Все это Хелене выговорила одним духом по-немецки. И так естественны были ее слезы и волнение, что офицер невольно залюбовался девушкой и мягко спросил:

— Фрейлейн хорошо говорит на языке моей родины. Кто вы?

— Дочь капитана эстонского судна, часто гостившего в портах великого фюрера, — Хелене улыбнулась и стала еще привлекательней. — Нам там всегда было хорошо с отцом. Но простите, господин обер-лейтенант, хотя вы и очень добры к бедной девушке, я должна, очевидно, показать вам свой документ. Вот он. И, ради бога, пусть один из ваших солдат проводит меня немного. Я так боюсь этого русского.

Произнося последние слова, Хелене испуганно сжалась и, словно инстинктивно, подалась в сторону гитлеровца. Тот усмехнулся:

— Солдаты задержат моряка. Корзинку доставят в комендатуру. Вас, фрейлейн, я провожу сам.

«Моряка!» — чуть не сорвалось с губ Хелене. «Я же не называла русского так. Значит, провокатор. И выслеживал кого-то, скорее всего меня...»

Вечером Кульман ужинала в ресторане в обществе обер-лейтенанта. Он оказался отличным партнером в танцах, знатоком сухих вин и весьма небдительным жандармом. Последнее обстоятельство спасло в те дни разведчицу. Но ненадолго.

В конце 1942 года города Прибалтики, особенно портовые и расположенные на важных коммуникациях, наводнили контрразведывательные группы «абвера» и гестаповцы. Работать Кульман становилось все труднее и труднее. На второй день нового, 1943 года штаб Балт-флота получил последнюю весточку от отважной разведчицы. Фашисты запеленговали радиопередатчик. Полиция нашла его в матраце при обыске в доме Ольги Меги. При аресте Хелене успела шепнуть сестре: «Ты ничего не знаешь о всей этой истории».

Всю ночь со 2 на 3 января в местной школе шел допрос. Жандармы ничего не узнали от советской патриотки и передали ее политической полиции города Выру.

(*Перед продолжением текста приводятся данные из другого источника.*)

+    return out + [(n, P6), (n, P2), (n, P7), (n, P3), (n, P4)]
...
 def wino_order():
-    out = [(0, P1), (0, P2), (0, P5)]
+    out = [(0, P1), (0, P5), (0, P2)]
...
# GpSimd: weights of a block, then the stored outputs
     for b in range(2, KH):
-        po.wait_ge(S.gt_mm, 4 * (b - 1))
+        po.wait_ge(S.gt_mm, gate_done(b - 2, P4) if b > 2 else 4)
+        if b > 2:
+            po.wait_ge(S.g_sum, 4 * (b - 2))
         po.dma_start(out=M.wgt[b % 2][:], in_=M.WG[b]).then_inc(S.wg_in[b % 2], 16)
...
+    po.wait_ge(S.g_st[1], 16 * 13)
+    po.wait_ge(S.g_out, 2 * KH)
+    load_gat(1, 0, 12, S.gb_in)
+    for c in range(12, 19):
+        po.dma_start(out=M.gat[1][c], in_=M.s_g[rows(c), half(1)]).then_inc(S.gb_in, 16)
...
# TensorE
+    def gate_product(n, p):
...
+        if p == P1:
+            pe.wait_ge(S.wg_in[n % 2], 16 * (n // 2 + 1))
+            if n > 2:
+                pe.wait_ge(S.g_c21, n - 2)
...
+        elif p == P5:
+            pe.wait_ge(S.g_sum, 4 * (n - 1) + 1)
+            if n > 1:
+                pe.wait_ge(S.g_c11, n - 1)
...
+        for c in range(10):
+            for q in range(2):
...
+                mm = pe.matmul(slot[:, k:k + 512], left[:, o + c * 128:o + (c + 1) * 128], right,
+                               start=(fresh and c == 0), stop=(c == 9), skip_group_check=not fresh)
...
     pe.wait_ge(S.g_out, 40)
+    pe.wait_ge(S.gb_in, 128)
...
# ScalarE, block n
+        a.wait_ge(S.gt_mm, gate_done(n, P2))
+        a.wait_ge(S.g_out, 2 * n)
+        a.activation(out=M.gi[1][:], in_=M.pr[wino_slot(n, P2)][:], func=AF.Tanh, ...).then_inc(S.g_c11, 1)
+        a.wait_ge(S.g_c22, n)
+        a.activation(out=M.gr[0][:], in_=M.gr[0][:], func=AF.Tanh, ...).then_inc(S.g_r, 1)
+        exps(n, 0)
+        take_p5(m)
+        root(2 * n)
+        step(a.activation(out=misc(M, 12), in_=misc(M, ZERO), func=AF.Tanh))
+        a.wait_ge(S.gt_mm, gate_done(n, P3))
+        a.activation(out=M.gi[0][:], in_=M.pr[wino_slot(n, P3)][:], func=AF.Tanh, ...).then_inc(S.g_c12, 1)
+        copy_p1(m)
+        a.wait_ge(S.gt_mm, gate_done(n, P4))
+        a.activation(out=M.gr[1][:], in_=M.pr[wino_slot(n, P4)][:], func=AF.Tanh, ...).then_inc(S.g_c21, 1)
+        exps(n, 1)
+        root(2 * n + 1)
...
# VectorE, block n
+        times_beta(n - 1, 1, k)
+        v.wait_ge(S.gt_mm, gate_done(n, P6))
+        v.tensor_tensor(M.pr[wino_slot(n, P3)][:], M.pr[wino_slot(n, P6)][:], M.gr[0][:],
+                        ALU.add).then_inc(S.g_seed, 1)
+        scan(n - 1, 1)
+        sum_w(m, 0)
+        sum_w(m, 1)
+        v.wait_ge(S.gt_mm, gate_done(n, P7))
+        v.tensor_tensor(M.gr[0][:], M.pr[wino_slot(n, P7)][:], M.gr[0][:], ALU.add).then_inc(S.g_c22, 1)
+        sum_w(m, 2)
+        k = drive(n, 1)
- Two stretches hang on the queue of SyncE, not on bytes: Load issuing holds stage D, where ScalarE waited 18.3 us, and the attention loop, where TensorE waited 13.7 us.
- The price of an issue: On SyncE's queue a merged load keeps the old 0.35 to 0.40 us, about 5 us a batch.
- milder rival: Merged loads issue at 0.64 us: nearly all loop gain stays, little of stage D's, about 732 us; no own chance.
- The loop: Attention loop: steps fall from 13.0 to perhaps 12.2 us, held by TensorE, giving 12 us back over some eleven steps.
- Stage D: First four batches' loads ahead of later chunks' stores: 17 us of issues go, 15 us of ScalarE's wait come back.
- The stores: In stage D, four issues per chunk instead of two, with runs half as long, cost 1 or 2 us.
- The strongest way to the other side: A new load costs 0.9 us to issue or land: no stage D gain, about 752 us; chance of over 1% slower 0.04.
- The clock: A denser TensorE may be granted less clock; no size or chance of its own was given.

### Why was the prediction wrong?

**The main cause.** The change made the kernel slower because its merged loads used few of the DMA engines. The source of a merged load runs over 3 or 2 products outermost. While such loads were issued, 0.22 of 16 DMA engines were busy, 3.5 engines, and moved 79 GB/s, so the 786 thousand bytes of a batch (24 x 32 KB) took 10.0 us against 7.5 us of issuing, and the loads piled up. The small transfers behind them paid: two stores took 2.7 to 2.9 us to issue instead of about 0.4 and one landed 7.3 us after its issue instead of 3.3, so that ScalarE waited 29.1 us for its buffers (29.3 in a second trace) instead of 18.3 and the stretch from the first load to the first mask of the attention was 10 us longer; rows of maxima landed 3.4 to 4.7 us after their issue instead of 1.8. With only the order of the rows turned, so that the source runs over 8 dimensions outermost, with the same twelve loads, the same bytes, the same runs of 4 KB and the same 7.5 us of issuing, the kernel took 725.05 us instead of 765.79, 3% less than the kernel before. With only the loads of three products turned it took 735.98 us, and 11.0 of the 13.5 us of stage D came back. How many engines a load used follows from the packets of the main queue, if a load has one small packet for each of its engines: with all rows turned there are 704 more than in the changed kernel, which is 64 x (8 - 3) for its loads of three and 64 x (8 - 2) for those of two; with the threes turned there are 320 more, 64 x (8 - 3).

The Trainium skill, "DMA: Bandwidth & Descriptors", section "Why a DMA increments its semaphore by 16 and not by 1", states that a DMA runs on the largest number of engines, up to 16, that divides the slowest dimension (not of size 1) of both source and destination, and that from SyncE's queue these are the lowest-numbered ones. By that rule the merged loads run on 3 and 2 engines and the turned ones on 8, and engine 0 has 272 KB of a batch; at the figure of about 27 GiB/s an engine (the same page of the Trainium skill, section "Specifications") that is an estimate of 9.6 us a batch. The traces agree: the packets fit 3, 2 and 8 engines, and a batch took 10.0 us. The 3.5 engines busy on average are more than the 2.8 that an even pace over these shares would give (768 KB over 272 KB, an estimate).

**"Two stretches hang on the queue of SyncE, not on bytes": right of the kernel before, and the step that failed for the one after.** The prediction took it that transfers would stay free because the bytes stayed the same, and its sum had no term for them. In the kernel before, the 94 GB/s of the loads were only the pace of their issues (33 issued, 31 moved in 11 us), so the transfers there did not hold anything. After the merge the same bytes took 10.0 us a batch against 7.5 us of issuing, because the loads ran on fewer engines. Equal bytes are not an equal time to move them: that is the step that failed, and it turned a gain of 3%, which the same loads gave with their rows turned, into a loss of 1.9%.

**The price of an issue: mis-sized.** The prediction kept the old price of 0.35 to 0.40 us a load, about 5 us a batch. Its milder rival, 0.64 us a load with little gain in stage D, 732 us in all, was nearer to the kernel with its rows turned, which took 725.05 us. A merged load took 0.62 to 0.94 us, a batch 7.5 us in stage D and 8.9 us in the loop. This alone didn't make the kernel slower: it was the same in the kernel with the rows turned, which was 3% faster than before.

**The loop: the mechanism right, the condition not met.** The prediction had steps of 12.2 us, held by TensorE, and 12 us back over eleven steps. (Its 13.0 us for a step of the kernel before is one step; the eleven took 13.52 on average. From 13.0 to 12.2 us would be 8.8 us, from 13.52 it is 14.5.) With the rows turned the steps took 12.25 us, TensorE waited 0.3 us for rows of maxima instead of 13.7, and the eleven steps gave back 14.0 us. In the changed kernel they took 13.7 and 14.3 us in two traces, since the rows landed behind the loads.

О последних днях и часах жизни Хелене Кульман мы знаем очень мало. В документах фашистской полиции есть запись об отправке Кульман в Псков в распоряжение внешней сыскной полиции. Найдена ее учетная карточка с пометкой «Находясь под арестом, Кульман умерла. Закончить личное дело 02.04.43». Отчего умирали люди в гестаповских застенках, известно всему миру.

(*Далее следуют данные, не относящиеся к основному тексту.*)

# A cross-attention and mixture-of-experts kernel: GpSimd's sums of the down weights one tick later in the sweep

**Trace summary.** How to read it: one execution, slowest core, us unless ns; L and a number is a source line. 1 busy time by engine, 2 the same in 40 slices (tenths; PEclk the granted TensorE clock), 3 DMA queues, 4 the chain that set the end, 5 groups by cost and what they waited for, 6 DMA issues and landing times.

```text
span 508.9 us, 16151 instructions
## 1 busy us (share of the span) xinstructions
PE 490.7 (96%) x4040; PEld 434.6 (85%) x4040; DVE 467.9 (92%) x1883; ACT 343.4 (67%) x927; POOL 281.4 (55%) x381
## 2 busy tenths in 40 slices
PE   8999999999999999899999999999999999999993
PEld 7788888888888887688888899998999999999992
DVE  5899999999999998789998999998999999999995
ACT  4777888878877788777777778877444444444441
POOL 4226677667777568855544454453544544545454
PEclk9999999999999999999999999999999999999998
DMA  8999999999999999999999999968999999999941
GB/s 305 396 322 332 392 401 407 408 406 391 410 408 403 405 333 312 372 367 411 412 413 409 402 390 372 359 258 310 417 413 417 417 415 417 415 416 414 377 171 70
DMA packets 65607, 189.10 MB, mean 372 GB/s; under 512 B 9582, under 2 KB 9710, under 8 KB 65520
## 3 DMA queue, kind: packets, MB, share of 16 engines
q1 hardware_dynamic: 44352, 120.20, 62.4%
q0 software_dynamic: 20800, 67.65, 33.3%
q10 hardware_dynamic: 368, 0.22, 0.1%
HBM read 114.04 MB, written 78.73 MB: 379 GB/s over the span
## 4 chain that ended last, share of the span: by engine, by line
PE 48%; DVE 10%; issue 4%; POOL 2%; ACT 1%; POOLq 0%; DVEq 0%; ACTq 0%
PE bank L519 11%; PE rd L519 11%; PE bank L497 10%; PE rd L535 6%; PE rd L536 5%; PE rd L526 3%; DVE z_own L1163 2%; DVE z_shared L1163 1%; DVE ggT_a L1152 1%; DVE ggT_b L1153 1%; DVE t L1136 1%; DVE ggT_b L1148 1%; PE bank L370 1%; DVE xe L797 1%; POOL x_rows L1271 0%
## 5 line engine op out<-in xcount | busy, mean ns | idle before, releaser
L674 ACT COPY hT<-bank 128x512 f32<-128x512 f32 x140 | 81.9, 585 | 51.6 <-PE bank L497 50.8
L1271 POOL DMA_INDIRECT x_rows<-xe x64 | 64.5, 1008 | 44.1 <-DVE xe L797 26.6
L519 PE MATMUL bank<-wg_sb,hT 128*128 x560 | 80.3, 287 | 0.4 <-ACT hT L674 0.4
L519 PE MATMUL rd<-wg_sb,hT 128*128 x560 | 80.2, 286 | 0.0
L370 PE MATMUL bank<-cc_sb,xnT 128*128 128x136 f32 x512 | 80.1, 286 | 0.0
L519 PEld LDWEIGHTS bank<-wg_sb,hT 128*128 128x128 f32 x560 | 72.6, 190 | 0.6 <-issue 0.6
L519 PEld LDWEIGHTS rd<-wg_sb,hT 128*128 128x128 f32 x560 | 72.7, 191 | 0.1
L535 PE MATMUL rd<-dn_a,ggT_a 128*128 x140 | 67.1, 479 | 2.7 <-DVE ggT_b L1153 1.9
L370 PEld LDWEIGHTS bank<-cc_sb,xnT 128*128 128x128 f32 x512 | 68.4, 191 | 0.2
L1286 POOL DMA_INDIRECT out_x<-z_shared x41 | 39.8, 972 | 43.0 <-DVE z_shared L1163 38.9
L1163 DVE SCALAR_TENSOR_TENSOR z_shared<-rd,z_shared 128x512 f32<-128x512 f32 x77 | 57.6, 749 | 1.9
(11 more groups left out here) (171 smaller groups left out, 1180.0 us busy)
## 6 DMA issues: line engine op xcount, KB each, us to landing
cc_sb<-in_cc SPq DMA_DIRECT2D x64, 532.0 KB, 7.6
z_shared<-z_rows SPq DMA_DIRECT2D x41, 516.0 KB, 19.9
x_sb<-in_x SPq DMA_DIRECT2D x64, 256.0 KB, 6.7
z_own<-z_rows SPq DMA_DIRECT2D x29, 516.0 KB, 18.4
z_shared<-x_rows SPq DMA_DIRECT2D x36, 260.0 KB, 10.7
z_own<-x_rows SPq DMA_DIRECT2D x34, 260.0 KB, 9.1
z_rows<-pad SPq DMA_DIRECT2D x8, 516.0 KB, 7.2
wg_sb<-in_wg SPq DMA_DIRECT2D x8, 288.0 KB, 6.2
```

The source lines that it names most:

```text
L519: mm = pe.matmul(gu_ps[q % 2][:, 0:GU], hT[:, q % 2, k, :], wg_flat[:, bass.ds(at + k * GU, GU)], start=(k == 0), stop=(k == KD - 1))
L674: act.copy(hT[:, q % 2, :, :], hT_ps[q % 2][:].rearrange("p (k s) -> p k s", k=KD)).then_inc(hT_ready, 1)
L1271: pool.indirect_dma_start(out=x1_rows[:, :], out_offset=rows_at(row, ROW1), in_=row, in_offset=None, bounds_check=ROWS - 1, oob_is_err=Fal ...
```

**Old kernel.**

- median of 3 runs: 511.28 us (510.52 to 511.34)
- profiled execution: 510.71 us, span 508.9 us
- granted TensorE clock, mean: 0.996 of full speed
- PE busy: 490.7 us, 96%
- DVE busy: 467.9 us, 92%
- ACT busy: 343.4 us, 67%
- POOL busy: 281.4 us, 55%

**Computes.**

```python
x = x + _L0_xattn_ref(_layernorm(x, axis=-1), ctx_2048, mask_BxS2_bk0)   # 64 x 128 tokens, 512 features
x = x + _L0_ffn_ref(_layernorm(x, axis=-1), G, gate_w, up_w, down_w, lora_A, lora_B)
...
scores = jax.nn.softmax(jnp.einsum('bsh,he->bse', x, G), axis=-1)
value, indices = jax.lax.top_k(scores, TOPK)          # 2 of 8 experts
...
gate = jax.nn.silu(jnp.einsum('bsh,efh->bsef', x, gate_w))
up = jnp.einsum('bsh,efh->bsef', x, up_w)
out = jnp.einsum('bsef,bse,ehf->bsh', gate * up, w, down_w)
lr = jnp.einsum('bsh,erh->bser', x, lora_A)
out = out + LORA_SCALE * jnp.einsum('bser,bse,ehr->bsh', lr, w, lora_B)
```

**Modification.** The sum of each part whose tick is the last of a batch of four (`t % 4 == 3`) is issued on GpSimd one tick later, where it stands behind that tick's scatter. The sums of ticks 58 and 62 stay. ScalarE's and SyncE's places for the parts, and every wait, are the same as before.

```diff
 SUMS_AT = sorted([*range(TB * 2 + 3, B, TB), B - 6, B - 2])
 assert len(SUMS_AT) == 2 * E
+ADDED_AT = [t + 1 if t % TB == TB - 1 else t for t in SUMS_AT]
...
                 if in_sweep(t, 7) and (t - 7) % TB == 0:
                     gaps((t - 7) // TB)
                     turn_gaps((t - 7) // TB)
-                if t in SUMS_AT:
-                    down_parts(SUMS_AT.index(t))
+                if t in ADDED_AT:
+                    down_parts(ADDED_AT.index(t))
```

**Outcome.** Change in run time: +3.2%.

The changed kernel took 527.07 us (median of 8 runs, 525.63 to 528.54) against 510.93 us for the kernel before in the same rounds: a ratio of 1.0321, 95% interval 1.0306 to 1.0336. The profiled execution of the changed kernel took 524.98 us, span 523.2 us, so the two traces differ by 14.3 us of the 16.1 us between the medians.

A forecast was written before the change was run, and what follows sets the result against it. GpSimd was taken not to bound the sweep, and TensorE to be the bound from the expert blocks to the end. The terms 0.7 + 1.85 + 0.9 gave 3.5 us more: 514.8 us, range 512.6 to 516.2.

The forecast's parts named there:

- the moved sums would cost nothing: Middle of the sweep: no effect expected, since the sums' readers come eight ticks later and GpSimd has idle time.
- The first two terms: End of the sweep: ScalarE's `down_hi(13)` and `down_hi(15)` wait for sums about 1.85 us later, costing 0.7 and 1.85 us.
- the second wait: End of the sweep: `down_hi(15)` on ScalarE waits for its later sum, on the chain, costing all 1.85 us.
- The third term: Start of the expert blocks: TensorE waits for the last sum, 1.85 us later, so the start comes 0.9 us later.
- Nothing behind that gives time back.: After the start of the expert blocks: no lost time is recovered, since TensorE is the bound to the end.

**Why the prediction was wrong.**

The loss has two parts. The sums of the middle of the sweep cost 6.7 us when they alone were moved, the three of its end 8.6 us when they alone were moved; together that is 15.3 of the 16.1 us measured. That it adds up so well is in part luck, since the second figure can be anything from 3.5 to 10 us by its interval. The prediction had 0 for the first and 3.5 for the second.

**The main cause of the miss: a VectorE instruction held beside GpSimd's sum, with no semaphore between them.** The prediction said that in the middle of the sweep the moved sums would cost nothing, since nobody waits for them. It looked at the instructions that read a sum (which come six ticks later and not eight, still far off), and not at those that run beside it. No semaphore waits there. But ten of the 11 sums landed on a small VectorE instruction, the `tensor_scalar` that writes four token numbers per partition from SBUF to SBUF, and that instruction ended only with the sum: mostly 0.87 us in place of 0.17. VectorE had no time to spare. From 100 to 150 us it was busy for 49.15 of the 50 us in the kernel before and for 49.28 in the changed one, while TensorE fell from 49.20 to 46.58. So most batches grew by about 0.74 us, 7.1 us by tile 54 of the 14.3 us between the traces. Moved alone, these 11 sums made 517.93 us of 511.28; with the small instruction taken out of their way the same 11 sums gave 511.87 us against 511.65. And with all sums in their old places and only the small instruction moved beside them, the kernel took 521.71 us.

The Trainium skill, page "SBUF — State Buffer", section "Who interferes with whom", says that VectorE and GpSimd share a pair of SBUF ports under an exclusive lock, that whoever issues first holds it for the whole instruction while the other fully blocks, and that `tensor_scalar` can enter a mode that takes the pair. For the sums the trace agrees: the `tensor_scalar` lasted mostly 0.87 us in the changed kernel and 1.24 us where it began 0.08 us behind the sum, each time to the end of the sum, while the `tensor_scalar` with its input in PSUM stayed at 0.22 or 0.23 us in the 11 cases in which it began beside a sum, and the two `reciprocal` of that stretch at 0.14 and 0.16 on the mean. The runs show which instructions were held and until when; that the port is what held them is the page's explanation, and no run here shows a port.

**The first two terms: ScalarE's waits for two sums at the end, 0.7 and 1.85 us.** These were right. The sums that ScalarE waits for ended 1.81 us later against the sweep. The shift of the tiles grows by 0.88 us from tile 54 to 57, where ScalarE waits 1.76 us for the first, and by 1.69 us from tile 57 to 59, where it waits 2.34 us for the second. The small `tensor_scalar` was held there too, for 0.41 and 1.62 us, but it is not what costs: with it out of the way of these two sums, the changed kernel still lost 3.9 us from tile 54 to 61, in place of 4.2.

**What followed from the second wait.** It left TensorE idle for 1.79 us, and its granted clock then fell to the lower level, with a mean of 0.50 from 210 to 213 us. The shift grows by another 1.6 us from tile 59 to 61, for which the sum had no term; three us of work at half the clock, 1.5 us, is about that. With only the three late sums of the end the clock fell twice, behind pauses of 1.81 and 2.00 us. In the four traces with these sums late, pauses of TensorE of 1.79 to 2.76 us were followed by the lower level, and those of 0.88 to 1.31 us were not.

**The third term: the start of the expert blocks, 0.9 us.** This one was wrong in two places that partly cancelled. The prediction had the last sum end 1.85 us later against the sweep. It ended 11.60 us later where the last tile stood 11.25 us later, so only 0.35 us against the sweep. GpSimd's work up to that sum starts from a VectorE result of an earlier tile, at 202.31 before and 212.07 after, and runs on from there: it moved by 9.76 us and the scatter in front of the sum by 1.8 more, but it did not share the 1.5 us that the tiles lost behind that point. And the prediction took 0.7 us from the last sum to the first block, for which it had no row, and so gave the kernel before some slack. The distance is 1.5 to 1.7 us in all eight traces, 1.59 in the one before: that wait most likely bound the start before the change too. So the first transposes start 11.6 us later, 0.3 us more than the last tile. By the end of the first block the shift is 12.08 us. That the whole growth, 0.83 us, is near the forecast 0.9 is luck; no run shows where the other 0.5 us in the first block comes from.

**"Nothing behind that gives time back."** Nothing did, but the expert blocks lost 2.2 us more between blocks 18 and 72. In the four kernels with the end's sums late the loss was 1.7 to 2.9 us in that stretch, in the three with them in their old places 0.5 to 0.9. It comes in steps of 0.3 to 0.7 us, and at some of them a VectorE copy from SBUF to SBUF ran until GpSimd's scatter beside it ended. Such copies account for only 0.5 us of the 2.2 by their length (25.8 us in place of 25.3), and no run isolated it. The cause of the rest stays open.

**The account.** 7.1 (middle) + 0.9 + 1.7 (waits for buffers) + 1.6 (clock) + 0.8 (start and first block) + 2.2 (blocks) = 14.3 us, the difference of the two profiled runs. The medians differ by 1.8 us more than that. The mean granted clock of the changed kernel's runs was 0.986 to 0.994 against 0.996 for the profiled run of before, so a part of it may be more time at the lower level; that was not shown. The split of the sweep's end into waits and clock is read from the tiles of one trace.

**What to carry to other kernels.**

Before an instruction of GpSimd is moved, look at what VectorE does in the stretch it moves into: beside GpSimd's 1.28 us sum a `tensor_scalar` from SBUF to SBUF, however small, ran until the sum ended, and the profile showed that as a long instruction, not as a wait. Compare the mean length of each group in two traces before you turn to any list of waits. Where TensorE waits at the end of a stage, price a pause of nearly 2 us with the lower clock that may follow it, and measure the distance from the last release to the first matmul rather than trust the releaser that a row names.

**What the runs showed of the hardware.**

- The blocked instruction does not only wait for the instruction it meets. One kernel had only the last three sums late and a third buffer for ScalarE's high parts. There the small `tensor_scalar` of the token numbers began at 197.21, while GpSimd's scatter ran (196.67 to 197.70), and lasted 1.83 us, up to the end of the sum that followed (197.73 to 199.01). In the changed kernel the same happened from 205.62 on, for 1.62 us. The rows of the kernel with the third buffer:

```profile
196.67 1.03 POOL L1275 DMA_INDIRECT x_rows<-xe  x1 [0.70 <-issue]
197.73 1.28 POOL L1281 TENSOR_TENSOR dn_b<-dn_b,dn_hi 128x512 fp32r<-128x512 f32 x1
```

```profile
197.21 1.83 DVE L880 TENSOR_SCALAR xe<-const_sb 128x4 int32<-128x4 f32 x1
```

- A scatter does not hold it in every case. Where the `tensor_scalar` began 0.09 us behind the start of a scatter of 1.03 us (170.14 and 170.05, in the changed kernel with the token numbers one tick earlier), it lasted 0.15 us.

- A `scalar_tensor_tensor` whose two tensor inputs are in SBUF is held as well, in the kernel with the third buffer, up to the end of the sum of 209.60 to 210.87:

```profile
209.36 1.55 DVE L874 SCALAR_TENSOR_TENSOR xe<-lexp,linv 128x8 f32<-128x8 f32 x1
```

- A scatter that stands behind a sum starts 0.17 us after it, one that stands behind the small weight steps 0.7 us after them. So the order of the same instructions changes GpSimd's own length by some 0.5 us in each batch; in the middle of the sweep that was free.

В ночь, в туман, навстречу штормовым ветрам уходят из гаваней корабли дважды Краснознаменного Балтийского флота. Они проплывают мимо немых сводов кронштадтских фортов, крепостных стен Вышгорода... торпедных аппаратов, у дальнобойных орудий и ракетных установок зорко несут вахту наследники боевой доблести балтийцев, чьей кровью в годы минувшей войны окроплены каждая миля, каждый кабельтов янтарного моря.

Молодая поросль флота свято чтит тех, кто устоял в дни, когда рушились скалы и грозовые тучи пытались навсегда спрятать от людей солнце. С гордостью называют военные моряки имена богатырей седой Балтики. И среди них имя дочери тартуского сапожника, пламенной комсомолки, девушки, с детства влюбленной в море, бесстрашной разведчицы Хелене (Леэн) Кульман, Героя Советского Союза.

Героини. Вып. I. (Очерки о женщинах — Героях Советского Союза). М., Политиздат, 1969.